She’s feeling stronger at 45!

19 Sep, 2021 - 00:09 0 Views
She’s feeling  stronger at 45! Greer Wynn

The Sunday News

Mehluli Sibanda, Senior Sports Reporter
ONLY one Zimbabwean looks set to take part in this year’s Bonaqua Africa Triathlon Cup Troutbeck to be held in Nyanga on Saturday with Greer Wynn entering the women’s elite race.

Wynn is competing in the women’s elite race where the other confirmed competitors are the South African duo of Bridget Theunissen and Hannah Newman. It is the second time that Wynn is entering the elite race at Troutbeck after doing so for the first time in 2006.

The 45-year-old Zimbabwean has been hard at work preparing for Troutbeck and since hers is an individual sport, she was able to continue with her preparations even during the coronavirus induced lockdowns in Zimbabwe.

“Preparations so far for Troutbeck, absolutely fantastic, Covid-19 hasn’t stopped me, it has actually made me stronger, even during the lockdown I trained alone, given that I train alone I was allowed to train, that means bike and run, I was always on my own,’’ Wynn said.

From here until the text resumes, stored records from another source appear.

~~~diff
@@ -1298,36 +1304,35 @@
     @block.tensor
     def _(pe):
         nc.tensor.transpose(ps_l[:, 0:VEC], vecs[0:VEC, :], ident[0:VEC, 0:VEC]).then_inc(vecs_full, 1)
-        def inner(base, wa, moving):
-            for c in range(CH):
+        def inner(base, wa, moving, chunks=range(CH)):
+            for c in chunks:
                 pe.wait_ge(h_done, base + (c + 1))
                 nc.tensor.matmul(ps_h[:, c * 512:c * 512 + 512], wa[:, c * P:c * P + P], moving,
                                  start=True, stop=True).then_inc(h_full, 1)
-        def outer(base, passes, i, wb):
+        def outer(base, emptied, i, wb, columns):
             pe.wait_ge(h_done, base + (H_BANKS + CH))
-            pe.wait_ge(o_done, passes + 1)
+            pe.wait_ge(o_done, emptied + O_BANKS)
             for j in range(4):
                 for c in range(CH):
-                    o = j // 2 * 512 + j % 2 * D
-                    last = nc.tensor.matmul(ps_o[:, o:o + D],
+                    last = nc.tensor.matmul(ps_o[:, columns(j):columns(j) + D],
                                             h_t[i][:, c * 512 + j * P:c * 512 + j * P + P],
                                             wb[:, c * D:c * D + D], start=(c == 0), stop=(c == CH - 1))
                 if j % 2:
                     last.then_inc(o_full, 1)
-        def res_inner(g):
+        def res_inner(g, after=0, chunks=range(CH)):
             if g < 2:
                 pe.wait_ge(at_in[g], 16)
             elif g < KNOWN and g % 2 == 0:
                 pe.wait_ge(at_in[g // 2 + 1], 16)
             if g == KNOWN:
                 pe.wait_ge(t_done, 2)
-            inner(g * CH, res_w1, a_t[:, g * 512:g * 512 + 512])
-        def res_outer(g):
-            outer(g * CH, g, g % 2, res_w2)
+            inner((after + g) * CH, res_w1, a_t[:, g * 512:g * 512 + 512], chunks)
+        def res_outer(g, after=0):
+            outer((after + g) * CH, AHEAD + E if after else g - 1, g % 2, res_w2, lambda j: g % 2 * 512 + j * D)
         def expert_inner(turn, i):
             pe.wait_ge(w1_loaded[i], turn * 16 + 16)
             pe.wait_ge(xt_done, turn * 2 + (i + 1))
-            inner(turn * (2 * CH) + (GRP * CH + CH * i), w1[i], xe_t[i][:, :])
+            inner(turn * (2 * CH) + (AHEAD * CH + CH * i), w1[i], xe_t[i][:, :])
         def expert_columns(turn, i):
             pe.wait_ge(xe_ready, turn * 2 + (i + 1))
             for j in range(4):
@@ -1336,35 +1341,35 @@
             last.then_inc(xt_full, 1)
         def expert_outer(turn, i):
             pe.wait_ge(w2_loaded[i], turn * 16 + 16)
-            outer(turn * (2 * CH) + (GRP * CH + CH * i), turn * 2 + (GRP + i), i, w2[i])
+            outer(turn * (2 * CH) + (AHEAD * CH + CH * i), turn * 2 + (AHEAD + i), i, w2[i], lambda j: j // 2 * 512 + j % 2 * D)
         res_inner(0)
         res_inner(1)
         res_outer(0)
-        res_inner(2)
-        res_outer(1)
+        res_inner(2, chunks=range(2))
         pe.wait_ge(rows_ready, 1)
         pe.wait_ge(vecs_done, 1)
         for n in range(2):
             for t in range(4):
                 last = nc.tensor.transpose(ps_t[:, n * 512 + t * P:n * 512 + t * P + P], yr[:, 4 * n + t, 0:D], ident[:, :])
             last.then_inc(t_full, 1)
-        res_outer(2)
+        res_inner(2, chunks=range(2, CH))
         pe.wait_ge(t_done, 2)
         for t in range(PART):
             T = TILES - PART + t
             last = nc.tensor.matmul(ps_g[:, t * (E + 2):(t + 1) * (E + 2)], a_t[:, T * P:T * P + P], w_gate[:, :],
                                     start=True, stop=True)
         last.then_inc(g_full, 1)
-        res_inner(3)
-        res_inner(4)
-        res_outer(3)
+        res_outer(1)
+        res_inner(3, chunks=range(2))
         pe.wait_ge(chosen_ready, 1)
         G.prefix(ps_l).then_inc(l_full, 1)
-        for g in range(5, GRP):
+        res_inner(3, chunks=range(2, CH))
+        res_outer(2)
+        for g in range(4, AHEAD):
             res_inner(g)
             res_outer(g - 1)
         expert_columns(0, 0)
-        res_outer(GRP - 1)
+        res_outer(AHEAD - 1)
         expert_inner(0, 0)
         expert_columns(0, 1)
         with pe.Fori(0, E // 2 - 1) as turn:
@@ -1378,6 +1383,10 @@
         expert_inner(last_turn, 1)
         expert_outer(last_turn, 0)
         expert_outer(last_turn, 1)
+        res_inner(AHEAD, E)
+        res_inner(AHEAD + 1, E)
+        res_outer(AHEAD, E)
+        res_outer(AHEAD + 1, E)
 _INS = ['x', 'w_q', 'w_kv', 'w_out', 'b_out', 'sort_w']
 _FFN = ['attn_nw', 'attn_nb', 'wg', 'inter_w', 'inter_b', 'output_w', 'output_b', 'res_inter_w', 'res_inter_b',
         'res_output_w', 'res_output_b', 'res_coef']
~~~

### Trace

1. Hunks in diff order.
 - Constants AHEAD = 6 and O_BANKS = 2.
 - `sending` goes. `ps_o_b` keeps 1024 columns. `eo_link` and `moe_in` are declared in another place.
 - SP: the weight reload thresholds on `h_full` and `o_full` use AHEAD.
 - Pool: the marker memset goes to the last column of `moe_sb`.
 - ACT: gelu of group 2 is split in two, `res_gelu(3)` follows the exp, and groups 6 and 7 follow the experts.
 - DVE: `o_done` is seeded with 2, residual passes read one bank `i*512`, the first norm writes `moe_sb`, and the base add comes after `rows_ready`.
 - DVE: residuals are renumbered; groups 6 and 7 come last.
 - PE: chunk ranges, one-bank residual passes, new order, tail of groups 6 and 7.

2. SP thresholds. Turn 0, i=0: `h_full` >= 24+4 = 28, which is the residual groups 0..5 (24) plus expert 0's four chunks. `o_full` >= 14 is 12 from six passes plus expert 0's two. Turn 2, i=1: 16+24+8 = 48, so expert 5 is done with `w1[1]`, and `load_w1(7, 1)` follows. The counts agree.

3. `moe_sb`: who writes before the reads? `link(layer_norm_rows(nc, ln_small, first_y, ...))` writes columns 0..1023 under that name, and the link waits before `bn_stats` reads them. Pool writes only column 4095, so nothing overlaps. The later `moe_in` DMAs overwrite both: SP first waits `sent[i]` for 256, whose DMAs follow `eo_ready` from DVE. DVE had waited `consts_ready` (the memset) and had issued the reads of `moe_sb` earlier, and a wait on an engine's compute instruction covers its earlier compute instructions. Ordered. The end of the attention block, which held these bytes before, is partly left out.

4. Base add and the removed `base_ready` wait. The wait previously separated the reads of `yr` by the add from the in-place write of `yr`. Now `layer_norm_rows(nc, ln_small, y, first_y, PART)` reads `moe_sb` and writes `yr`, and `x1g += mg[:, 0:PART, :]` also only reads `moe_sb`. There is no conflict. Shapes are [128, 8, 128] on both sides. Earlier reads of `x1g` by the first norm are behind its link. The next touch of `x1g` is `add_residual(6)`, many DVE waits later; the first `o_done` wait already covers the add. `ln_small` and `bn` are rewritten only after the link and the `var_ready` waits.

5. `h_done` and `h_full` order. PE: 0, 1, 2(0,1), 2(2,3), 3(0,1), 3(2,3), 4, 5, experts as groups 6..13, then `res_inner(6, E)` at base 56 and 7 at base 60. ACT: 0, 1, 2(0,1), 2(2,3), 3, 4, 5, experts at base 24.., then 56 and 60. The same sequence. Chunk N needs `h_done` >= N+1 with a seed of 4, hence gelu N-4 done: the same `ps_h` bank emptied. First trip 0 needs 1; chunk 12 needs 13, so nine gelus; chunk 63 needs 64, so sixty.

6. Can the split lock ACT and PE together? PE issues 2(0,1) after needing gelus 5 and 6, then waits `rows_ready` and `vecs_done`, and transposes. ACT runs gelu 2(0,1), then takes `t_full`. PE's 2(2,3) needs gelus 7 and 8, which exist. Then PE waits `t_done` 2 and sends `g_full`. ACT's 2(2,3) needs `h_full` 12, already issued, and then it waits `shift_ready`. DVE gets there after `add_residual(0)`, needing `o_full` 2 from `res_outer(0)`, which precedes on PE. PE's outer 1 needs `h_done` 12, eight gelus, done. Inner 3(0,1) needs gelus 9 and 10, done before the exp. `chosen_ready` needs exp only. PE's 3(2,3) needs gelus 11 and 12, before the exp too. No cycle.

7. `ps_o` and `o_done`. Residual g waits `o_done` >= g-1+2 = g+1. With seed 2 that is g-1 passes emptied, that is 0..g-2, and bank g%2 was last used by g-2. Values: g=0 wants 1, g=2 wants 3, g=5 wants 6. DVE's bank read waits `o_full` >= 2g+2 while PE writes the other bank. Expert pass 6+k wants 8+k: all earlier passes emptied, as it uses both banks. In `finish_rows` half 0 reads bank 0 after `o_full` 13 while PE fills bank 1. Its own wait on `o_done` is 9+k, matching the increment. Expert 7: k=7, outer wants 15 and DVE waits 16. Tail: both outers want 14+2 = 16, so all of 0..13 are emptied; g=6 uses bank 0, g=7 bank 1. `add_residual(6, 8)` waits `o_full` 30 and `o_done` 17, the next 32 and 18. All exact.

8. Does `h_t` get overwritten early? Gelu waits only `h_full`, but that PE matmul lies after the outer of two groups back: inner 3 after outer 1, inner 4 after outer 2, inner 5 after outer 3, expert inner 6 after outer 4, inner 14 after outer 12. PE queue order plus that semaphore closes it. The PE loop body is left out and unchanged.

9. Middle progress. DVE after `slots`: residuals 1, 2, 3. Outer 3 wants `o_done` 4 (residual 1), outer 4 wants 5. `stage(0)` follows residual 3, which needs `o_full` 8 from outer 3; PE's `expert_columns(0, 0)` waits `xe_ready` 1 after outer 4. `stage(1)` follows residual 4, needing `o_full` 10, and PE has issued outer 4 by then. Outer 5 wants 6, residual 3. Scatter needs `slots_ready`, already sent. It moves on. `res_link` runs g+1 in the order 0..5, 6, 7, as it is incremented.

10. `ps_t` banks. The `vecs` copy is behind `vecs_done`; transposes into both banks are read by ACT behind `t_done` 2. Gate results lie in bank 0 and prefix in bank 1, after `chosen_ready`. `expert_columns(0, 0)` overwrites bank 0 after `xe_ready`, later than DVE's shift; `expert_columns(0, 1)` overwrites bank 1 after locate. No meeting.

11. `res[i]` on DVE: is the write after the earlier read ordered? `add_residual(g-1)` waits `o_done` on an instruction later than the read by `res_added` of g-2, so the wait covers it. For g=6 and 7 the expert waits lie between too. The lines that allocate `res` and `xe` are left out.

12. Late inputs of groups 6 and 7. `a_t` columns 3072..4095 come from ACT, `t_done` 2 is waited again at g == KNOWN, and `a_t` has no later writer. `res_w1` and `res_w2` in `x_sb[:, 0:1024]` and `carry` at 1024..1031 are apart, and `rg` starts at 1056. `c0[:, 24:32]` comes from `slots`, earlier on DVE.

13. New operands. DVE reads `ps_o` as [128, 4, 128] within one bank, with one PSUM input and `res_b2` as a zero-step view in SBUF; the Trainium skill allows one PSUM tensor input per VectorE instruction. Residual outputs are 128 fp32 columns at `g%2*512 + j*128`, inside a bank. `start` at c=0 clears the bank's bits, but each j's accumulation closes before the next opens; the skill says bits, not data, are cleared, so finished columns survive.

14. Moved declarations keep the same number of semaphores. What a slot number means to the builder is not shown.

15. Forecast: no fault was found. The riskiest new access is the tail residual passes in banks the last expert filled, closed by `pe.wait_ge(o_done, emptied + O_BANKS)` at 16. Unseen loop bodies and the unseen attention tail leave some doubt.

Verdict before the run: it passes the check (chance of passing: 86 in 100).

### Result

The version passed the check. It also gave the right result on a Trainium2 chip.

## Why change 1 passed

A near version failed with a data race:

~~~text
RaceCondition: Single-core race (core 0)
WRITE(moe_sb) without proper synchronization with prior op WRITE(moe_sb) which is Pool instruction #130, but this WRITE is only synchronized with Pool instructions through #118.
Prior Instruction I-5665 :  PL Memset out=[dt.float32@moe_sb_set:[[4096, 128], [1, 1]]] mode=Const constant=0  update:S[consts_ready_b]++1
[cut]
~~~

For Wynn, training alone has proven advantageous than doing so in groups since she does self-mentoring.

“I find training alone more beneficial than training with a group because I coach myself on a scientific level with my experience, I know exactly what I need to do and what I don’t need to do so training alone is absolute ideal preparation for triathlon,’’ she said.

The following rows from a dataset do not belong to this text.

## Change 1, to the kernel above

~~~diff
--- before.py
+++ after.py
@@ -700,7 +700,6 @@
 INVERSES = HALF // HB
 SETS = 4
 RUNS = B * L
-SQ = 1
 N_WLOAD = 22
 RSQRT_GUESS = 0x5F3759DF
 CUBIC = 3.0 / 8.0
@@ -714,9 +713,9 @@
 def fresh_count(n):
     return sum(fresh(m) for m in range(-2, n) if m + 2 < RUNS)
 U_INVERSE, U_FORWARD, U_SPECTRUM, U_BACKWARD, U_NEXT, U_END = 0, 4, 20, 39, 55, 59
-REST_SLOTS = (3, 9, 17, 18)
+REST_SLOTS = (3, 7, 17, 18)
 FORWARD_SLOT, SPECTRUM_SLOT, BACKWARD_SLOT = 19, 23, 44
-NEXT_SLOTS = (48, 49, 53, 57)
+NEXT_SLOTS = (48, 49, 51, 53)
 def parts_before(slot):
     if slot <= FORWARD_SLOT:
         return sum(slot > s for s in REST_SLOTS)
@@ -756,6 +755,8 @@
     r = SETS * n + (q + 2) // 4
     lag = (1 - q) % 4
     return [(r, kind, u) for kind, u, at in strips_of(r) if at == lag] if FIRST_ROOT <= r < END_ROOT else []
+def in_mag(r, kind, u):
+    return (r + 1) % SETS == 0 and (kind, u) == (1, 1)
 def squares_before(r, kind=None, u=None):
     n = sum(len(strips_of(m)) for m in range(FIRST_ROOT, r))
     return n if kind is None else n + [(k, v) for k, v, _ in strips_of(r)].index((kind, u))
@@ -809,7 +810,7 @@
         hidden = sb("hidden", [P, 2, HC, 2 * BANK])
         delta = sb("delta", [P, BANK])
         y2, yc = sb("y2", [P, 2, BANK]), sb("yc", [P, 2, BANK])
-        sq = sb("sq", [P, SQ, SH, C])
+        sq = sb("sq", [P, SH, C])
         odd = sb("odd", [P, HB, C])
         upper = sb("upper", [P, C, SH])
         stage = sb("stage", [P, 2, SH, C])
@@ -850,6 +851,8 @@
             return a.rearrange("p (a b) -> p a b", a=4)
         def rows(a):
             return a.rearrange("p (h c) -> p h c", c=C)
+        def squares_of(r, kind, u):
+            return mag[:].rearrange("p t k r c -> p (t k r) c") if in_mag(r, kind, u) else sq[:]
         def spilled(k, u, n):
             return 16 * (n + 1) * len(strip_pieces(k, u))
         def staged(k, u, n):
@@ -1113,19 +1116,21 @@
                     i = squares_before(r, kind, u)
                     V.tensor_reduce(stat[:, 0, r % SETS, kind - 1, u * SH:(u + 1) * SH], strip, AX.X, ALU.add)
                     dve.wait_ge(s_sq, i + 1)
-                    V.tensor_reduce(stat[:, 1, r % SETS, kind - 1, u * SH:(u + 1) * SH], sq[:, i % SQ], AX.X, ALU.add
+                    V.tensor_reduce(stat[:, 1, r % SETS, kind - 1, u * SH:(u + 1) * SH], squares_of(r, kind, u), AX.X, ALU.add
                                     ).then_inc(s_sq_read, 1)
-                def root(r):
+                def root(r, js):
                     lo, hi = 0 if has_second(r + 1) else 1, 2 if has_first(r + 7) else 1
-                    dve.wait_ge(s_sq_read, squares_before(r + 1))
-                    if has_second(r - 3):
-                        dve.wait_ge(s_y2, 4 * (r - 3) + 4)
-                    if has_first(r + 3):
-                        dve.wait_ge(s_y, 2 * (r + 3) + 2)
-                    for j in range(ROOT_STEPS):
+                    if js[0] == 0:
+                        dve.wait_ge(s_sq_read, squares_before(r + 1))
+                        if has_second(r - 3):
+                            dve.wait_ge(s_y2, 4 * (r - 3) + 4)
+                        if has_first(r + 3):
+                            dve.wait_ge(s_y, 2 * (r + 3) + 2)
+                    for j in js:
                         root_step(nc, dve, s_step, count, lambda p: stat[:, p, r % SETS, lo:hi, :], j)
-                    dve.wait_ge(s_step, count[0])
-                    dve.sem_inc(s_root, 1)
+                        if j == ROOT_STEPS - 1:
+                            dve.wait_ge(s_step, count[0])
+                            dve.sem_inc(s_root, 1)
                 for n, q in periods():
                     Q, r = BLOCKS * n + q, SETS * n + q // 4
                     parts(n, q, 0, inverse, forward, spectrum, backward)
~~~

Since this year’s Troutbeck event was postponed from February, Wynn feels that this has given her even more time to do her training.

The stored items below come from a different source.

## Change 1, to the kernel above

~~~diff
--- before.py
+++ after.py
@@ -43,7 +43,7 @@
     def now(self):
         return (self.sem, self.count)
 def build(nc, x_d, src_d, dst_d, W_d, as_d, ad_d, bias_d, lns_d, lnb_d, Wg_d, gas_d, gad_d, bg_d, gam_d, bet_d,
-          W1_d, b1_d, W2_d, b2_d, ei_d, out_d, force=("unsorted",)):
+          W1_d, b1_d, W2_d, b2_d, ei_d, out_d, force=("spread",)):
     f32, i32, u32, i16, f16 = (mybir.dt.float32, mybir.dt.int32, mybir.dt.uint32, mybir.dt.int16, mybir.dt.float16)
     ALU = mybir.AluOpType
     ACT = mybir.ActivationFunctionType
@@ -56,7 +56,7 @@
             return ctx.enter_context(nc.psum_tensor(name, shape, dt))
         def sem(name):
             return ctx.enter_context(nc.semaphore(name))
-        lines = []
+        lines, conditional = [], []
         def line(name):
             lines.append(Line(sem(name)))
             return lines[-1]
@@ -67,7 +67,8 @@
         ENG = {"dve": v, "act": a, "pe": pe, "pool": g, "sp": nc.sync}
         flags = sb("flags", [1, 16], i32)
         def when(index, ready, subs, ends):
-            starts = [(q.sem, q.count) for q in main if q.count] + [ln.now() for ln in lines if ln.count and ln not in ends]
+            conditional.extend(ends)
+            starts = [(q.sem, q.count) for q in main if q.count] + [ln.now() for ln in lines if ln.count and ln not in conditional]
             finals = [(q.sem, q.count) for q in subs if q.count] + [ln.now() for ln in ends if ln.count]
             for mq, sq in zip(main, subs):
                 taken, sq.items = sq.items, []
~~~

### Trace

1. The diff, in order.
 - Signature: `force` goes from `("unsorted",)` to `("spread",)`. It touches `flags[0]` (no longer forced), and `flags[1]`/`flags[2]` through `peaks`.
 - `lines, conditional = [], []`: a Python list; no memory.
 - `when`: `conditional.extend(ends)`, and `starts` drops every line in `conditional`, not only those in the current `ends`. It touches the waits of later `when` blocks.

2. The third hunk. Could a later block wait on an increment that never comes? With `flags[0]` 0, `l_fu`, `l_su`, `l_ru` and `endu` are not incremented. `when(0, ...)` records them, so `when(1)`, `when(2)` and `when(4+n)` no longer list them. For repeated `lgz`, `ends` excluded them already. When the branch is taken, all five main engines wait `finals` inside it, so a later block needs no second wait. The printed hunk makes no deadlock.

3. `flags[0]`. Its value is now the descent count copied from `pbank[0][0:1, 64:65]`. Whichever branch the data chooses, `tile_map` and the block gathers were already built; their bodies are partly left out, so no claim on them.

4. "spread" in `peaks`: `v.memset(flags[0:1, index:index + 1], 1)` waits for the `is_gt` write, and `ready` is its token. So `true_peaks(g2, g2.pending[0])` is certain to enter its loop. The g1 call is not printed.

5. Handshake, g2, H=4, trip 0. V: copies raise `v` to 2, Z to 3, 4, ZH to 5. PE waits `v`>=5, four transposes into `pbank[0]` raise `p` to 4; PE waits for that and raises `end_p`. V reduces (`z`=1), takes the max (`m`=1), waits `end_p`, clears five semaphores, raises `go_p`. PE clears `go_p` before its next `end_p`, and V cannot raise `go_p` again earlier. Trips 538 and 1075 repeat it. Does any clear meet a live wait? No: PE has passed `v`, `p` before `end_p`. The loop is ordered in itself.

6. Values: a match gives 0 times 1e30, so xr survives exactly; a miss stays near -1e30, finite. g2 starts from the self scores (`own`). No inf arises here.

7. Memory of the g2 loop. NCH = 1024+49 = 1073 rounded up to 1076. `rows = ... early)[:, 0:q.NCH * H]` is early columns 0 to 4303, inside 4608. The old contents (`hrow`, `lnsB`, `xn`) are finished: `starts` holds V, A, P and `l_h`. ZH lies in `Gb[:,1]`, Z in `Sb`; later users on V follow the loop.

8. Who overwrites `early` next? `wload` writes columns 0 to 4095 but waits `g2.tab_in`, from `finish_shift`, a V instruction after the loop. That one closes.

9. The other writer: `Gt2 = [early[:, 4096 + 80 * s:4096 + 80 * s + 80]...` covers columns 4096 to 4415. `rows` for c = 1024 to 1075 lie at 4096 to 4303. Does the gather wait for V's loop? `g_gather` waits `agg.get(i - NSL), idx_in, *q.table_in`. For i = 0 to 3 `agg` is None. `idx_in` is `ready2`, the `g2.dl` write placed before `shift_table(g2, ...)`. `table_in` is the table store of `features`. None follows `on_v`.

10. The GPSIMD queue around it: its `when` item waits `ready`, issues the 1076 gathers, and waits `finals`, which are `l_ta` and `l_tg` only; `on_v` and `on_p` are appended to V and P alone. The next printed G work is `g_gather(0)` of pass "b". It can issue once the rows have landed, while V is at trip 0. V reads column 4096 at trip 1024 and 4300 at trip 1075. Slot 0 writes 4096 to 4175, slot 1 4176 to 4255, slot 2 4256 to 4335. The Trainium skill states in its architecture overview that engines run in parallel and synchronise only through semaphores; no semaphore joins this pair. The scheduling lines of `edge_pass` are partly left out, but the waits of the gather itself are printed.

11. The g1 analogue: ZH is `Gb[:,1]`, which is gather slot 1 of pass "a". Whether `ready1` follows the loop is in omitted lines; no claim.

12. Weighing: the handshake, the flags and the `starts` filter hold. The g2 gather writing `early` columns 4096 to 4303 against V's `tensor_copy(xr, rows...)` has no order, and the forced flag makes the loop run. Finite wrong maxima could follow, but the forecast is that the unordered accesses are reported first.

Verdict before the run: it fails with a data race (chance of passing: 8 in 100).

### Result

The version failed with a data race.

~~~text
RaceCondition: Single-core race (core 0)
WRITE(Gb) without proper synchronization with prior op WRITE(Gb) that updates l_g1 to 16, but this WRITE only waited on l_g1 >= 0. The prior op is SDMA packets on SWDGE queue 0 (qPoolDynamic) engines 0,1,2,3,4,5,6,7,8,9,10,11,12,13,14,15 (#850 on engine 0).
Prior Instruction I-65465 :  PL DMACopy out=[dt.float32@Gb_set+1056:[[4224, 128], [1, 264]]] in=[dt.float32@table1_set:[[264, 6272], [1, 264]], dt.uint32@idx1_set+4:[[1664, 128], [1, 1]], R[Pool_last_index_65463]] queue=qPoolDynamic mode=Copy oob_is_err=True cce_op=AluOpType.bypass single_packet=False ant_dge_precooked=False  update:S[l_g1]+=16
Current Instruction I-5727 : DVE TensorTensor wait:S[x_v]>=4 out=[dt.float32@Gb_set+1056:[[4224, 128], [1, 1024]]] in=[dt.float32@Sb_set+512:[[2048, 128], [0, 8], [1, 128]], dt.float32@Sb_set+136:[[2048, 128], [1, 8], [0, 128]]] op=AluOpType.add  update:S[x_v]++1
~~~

“Troutbeck was cancelled in February, I was ready to race in February so I had to reset my sights again. I continued training and here we are in September with a few days away. I am very ready, in fact I am more mentally ready than ever.”

In 2020, Wynn decided that she was not mentally fit to compete in the elite race and decided to contest in the age groups races.

“Last year I competed age group, I didn’t go elite because I wasn’t mentally strong enough to believe in myself to have that self-belief to race elite. Watching that race and the times of the ladies I would have come third, I would have gotten a podium finish that alone gave me the determination. It’s been more a year and a half where I’ve maintained my desire and my passion to go for the elite race,’’ said Wynn.

At the age of 45, Wynn feels that she is at her peak and feels actually stronger than she was last year.

“I am going out there to do my absolute best with the preparation I’ve done. I am 45 years old but that’s a feather on my cap because women endurance athletes mature at a later date than men, men peak around 30-32 years then they are done.

Women peak at 45-47, it’s just the physiology of our bodies. I am actually feeling stronger than last year when I was 44, age to me is not an issue, ability is where it lies. I don’t even look at the ages of the other athletes,’’ she reckoned.

As part of her preparations, Wynn has taken part in races held at Mount Pleasant in Harare as well as Penhalonga. It is Penhalonga that she feels has prepared her for the challenging task that lies ahead at Troutbeck.

“Last year, I had the most amazing season, I raced every single race at Mount Pleasant and Penhalonga and Penhalonga is a fantastic race to prepare for Troutbeck and I had fantastic times on each event. I just got stronger and stronger throughout the season.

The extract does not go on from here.